Yes, the SMDDP library supports Automatic Mixed Precision (AMP) out of the box. No extra action is needed to use AMP other than the framework-level modifications to your training script. If gradients are in FP16, the SageMaker data parallelism library runs its AllReduce operation in FP16. For more information about implementing AMP APIs to your training script, see the following resources:

Q: How do I identify if my distributed training job is slowed down due to I/O bottleneck?

With a larger cluster, the training job requires more I/O throughput, and therefore the training throughput might take longer (more epochs) to ramp up to the maximum performance. This indicates that I/O is being bottlenecked and cache is harder to build up as you scale nodes up (higher throughput requirement and more complex network topology). For more information about monitoring the Amazon FSx throughput on CloudWatch, see Monitoring FSx for Lustre in the FSx for Lustre User Guide.

Q: How do I resolve I/O bottlenecks when running a distributed training job with data parallelism?

We highly recommend that you use Amazon FSx as your data channel if you are using Amazon S3. If you are already using Amazon FSx but still having I/O bottleneck problems, you might have set up your Amazon FSx file system with a low I/O throughput and a small storage capacity. For more information about how to estimate and choose the right size of I/O throughput capacity, see Use Amazon FSx and set up an optimal storage and throughput capacity.

Q: (For the library v1.4.0 or later) How do I resolve the Invalid backend error while initializing process group.

If you encounter the error message ValueError: Invalid backend: 'smddp' when calling init_process_group, this is due to the breaking change in the SMDDP library v1.4.0 and later. You must import the PyTorch client of the library, smdistributed.dataparallel.torch.torch_smddp, which registers smddp as a backend for PyTorch. To learn more, see Use the SMDDP library in your PyTorch training script.

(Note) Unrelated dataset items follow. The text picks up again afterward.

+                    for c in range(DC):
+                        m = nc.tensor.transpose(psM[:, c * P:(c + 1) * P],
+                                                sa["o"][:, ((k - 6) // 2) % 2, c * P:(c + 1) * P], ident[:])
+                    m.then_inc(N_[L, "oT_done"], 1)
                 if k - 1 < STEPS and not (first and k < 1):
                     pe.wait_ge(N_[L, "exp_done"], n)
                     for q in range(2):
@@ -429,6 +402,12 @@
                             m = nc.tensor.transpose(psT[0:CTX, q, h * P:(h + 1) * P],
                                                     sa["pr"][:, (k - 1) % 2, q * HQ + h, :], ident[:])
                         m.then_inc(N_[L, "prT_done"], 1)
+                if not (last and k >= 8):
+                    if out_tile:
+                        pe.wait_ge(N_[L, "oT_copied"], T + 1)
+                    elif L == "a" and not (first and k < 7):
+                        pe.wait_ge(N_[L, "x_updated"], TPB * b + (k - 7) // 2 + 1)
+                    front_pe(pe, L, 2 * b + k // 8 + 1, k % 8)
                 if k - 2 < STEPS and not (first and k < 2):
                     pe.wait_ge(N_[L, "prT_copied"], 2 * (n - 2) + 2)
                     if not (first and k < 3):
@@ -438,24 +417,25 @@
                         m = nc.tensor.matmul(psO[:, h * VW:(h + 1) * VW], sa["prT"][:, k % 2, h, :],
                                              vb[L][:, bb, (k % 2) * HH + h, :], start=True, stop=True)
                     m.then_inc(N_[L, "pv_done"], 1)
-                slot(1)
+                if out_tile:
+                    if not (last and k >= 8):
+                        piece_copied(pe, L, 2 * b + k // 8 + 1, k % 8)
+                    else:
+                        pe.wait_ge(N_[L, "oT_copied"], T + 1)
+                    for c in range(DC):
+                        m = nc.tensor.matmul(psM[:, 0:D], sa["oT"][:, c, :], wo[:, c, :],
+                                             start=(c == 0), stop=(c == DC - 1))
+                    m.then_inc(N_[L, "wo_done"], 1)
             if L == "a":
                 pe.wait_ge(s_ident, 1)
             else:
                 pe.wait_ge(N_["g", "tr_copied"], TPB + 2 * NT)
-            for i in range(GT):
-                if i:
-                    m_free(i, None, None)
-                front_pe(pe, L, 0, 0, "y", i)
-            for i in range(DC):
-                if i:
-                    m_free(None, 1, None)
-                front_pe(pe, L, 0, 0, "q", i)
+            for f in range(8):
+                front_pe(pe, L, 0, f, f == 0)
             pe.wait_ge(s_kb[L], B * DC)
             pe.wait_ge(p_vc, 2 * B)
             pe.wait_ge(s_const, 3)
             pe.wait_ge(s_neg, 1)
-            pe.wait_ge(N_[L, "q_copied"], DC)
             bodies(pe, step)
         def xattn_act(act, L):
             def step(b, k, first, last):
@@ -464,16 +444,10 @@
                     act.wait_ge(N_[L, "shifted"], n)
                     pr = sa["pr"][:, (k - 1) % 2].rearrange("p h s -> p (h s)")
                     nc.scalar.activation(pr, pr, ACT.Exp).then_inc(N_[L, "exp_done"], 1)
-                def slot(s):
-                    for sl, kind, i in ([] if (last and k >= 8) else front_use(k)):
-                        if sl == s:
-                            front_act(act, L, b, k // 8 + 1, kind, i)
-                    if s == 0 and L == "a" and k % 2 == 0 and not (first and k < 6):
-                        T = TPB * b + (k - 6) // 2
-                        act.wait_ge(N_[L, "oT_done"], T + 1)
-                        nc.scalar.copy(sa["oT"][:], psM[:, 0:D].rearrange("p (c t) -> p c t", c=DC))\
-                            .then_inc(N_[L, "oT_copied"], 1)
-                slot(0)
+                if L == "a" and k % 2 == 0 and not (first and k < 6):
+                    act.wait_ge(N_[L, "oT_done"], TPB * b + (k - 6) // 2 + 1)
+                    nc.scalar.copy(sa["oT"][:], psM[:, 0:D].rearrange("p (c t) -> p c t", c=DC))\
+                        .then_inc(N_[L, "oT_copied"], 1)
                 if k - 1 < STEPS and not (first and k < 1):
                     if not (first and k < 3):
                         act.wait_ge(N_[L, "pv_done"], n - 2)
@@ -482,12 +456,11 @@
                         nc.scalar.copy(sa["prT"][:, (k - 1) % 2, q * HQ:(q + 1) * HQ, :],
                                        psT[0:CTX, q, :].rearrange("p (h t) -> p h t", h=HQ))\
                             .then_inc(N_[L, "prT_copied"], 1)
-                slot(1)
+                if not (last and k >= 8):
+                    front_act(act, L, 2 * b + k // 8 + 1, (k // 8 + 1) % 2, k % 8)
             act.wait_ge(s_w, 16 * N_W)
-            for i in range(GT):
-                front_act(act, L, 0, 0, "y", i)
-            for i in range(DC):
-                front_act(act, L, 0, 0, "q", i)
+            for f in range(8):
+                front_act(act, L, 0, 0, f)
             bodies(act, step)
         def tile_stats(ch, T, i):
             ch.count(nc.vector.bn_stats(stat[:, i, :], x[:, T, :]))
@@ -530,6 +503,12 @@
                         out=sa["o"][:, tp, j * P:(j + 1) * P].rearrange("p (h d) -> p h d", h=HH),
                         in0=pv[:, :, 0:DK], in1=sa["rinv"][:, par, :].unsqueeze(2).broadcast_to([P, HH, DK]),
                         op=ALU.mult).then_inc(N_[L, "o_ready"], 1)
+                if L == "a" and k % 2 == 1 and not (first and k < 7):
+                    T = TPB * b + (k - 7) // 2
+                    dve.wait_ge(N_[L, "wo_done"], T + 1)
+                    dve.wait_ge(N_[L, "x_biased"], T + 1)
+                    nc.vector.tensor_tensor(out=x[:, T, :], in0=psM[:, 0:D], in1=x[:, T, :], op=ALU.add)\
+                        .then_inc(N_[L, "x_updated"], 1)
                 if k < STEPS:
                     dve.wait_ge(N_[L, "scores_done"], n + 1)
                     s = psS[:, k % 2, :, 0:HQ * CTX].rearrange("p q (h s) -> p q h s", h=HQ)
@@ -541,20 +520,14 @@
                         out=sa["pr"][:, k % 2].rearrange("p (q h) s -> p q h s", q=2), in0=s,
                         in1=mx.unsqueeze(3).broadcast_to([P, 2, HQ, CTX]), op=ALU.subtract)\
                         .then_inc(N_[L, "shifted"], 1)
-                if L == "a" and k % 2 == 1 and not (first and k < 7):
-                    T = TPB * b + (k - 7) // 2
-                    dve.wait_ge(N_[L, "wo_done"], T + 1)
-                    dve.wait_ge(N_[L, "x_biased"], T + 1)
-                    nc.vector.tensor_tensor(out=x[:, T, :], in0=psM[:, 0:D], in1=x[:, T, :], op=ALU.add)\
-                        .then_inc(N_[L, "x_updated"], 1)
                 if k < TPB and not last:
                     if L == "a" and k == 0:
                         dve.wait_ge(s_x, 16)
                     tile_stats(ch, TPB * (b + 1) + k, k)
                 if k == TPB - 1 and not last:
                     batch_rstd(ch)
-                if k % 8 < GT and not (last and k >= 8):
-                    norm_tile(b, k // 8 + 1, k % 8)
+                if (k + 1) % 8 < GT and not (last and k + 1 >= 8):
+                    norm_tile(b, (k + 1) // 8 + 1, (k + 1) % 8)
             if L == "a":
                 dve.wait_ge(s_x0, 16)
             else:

Q: (For the SMDDP library v1.4.0 or later) I would like to call the collective primitives of the torch.distributed interface. Which primitives does the smddp backend support?

In v1.4.0, the SMDDP library supports all_reduce, broadcast, reduce, all_gather, and barrier of of the torch.distributed interface.

Q: (For the SMDDP library v1.4.0 or later) Does this new API work with other custom DDP classes or libraries like Apex DDP?

The SMDDP library is tested with other third-party distributed data parallel libraries and framework implementations that use the torch.distribtued modules. Using the SMDDP library with custom DDP classes works as long as the collective operations used by the custom DDP classes are supported by the SMDDP library. See the preceding question for a list of supported collectives. If you have these use cases and need further support, reach out to the SageMaker team through the Amazon Support Center or Amazon Developer Forums for Amazon SageMaker.

Q: Does the SMDDP library support the bring-your-own-container (BYOC) option? If so, how do I install the library and run a distributed training job by writing a custom Dockerfile?

If you want to integrate the SMDDP library and its minimum dependencies into your own Docker container, BYOC is the right approach. You can build your own container using the binary file of the library. The recommended process is to write a custom Dockerfile with the library and its dependencies, build the Docker container, host it in Amazon ECR, and use the ECR image URI to launch a training job using the SageMaker generic estimator class. For more instructions on how to prepare a custom Dockerfile for distributed training in SageMaker with the SMDDP library, see Create your own Docker container with the SageMaker distributed data parallel library.